▶ Activity
Please reproduce exactly the lines from the start of the records through the one containing "jnp.swapaxes(_a, -1, -2))", and nothing more.

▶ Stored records
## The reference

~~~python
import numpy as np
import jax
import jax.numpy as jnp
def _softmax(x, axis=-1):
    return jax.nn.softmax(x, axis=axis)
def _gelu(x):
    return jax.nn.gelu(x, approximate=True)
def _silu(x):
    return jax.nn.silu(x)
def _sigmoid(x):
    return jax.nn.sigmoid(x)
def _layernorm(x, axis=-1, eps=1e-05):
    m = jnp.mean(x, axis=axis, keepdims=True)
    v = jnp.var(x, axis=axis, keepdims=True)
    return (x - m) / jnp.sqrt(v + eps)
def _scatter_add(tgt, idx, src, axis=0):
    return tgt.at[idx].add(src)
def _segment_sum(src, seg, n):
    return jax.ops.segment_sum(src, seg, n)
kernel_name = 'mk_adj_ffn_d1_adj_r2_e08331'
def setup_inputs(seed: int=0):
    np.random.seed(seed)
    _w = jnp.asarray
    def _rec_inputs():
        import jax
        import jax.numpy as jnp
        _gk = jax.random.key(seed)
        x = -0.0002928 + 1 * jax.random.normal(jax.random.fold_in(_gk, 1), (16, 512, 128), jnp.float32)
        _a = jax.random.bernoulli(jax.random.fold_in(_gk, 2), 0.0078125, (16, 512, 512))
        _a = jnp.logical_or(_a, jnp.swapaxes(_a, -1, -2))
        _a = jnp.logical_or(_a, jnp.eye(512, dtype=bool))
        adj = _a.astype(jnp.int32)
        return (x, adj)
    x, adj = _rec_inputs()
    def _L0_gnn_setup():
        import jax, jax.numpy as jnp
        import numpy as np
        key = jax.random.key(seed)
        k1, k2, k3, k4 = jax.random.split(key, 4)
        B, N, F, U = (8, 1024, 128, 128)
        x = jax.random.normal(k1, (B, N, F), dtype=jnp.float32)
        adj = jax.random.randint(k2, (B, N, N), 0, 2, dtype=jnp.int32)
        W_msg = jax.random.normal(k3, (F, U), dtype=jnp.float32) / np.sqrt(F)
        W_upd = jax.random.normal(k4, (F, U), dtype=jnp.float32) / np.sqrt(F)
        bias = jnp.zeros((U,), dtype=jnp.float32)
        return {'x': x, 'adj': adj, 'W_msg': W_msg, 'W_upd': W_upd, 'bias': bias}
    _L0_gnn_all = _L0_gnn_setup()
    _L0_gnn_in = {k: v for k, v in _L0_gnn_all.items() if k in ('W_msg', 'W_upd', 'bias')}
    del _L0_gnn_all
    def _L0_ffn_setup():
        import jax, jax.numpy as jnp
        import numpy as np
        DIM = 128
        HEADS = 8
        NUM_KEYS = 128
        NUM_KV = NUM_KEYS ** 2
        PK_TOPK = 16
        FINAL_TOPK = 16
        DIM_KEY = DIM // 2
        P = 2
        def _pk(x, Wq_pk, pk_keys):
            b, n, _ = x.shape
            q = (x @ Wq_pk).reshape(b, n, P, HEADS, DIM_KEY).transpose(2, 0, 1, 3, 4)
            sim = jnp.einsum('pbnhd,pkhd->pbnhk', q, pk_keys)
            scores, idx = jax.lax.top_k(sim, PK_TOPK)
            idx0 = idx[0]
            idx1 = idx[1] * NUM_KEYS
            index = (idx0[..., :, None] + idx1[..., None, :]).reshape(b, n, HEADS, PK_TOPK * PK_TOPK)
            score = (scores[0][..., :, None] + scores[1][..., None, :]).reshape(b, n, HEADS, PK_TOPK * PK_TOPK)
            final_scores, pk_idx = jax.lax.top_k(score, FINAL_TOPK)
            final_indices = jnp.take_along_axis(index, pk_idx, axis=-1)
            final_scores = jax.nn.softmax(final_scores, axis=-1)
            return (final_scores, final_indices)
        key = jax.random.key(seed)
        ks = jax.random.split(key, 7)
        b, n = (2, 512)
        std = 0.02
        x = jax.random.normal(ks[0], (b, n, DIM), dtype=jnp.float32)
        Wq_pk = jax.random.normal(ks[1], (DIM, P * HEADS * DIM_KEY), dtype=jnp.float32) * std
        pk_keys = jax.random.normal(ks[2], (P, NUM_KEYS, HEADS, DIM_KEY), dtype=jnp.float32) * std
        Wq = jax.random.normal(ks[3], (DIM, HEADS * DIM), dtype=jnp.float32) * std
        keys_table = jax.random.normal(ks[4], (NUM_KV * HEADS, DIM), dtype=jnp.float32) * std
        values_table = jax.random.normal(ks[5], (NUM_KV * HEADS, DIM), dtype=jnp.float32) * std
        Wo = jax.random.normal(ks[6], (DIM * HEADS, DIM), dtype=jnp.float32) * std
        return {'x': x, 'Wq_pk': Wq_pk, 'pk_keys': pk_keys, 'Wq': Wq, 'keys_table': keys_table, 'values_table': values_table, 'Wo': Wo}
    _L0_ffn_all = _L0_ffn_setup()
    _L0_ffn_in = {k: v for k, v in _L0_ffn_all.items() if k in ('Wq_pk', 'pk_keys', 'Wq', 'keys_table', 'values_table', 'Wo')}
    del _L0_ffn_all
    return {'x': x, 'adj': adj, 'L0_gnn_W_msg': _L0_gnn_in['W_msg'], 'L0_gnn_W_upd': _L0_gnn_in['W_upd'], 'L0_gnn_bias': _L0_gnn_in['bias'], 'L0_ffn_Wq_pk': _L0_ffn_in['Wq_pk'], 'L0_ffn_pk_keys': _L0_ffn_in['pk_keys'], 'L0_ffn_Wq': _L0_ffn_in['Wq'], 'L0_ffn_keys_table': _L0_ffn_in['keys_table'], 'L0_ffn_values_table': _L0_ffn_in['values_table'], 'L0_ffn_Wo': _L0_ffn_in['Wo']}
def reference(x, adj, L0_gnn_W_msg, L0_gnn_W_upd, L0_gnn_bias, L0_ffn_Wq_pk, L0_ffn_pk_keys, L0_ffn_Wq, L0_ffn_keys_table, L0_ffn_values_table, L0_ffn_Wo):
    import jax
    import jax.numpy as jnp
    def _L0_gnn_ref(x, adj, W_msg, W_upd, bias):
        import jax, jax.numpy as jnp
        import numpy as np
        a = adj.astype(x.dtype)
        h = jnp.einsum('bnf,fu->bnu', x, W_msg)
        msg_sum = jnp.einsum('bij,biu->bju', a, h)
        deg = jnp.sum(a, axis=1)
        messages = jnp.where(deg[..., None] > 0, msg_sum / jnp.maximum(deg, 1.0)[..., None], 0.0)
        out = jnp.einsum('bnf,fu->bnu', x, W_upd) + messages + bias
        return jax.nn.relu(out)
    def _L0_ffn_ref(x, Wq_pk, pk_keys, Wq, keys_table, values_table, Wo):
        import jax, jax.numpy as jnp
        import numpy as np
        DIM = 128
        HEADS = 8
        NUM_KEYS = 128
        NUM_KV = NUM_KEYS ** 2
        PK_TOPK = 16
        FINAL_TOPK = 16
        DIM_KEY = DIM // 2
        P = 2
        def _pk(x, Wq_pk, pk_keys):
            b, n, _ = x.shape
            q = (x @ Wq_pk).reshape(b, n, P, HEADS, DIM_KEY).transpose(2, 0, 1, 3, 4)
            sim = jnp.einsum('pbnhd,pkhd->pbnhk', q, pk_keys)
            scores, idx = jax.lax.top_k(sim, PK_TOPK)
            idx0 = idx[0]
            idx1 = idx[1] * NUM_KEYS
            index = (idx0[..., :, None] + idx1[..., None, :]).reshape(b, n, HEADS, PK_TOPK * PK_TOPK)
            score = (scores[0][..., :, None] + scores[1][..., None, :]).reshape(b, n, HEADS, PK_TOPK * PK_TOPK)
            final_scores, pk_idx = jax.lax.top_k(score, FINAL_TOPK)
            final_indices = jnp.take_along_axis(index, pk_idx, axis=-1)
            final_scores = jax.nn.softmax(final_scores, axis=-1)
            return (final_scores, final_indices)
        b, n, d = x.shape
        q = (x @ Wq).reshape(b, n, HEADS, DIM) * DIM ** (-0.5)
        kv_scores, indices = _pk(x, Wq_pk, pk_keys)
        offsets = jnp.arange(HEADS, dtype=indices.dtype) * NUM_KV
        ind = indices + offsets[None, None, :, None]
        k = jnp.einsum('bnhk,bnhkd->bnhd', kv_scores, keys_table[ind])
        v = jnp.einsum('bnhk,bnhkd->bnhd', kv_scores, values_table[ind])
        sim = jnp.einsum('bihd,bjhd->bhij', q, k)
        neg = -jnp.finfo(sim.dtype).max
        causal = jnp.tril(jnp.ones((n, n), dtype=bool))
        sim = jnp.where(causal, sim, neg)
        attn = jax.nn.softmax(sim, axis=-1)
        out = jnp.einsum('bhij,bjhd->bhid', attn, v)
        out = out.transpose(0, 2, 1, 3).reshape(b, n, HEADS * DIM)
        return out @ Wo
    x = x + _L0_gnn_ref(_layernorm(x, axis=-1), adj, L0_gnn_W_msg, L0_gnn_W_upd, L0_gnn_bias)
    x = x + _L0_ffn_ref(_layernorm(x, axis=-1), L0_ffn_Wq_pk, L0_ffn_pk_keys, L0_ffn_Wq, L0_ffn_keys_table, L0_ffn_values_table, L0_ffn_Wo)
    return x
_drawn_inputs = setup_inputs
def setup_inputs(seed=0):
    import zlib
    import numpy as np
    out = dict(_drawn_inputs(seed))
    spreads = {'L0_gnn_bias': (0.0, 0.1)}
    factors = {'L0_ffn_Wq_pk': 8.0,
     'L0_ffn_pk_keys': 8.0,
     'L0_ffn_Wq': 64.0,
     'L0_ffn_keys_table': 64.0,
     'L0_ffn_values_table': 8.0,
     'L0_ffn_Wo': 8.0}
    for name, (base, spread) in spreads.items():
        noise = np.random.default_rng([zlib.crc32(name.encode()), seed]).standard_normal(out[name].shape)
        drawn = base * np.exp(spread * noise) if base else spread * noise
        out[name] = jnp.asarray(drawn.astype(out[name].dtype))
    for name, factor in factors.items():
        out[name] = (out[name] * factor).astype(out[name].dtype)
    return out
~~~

▶ Problem solution
## The reference

~~~python
import numpy as np
import jax
import jax.numpy as jnp
def _softmax(x, axis=-1):
    return jax.nn.softmax(x, axis=axis)
def _gelu(x):
    return jax.nn.gelu(x, approximate=True)
def _silu(x):
    return jax.nn.silu(x)
def _sigmoid(x):
    return jax.nn.sigmoid(x)
def _layernorm(x, axis=-1, eps=1e-05):
    m = jnp.mean(x, axis=axis, keepdims=True)
    v = jnp.var(x, axis=axis, keepdims=True)
    return (x - m) / jnp.sqrt(v + eps)
def _scatter_add(tgt, idx, src, axis=0):
    return tgt.at[idx].add(src)
def _segment_sum(src, seg, n):
    return jax.ops.segment_sum(src, seg, n)
kernel_name = 'mk_adj_ffn_d1_adj_r2_e08331'
def setup_inputs(seed: int=0):
    np.random.seed(seed)
    _w = jnp.asarray
    def _rec_inputs():
        import jax
        import jax.numpy as jnp
        _gk = jax.random.key(seed)
        x = -0.0002928 + 1 * jax.random.normal(jax.random.fold_in(_gk, 1), (16, 512, 128), jnp.float32)
        _a = jax.random.bernoulli(jax.random.fold_in(_gk, 2), 0.0078125, (16, 512, 512))
        _a = jnp.logical_or(_a, jnp.swapaxes(_a, -1, -2))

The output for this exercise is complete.